# Records provided

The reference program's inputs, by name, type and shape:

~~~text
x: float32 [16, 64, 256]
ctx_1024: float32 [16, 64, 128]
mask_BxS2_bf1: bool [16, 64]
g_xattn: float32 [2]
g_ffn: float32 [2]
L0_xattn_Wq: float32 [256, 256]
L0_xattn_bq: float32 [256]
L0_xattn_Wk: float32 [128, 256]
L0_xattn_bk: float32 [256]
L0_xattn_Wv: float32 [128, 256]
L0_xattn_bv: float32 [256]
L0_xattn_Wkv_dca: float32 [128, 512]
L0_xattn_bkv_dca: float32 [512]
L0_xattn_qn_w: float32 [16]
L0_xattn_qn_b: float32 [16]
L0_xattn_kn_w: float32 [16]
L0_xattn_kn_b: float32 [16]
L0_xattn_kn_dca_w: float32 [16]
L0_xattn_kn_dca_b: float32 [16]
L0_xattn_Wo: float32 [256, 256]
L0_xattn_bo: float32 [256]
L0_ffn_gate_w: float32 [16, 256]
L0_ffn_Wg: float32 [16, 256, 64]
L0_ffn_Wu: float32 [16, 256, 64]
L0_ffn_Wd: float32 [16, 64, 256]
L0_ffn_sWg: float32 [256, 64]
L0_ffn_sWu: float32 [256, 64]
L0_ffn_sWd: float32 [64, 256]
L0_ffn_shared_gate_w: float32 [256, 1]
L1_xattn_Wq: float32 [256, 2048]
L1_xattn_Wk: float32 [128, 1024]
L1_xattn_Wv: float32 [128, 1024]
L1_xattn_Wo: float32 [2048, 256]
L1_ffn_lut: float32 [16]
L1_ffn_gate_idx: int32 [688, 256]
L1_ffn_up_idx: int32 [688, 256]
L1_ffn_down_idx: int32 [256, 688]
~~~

# Aim of the task
Set down, exactly as they appear, the line holding "L0_ffn_Wd: float32 [16, 64, 256]" and every line after it until the records end.

# Result of the task
L0_ffn_Wd: float32 [16, 64, 256]
L0_ffn_sWg: float32 [256, 64]
L0_ffn_sWu: float32 [256, 64]
L0_ffn_sWd: float32 [64, 256]
L0_ffn_shared_gate_w: float32 [256, 1]
L1_xattn_Wq: float32 [256, 2048]
L1_xattn_Wk: float32 [128, 1024]
L1_xattn_Wv: float32 [128, 1024]
L1_xattn_Wo: float32 [2048, 256]
L1_ffn_lut: float32 [16]
L1_ffn_gate_idx: int32 [688, 256]
L1_ffn_up_idx: int32 [688, 256]
L1_ffn_down_idx: int32 [256, 688]
~~~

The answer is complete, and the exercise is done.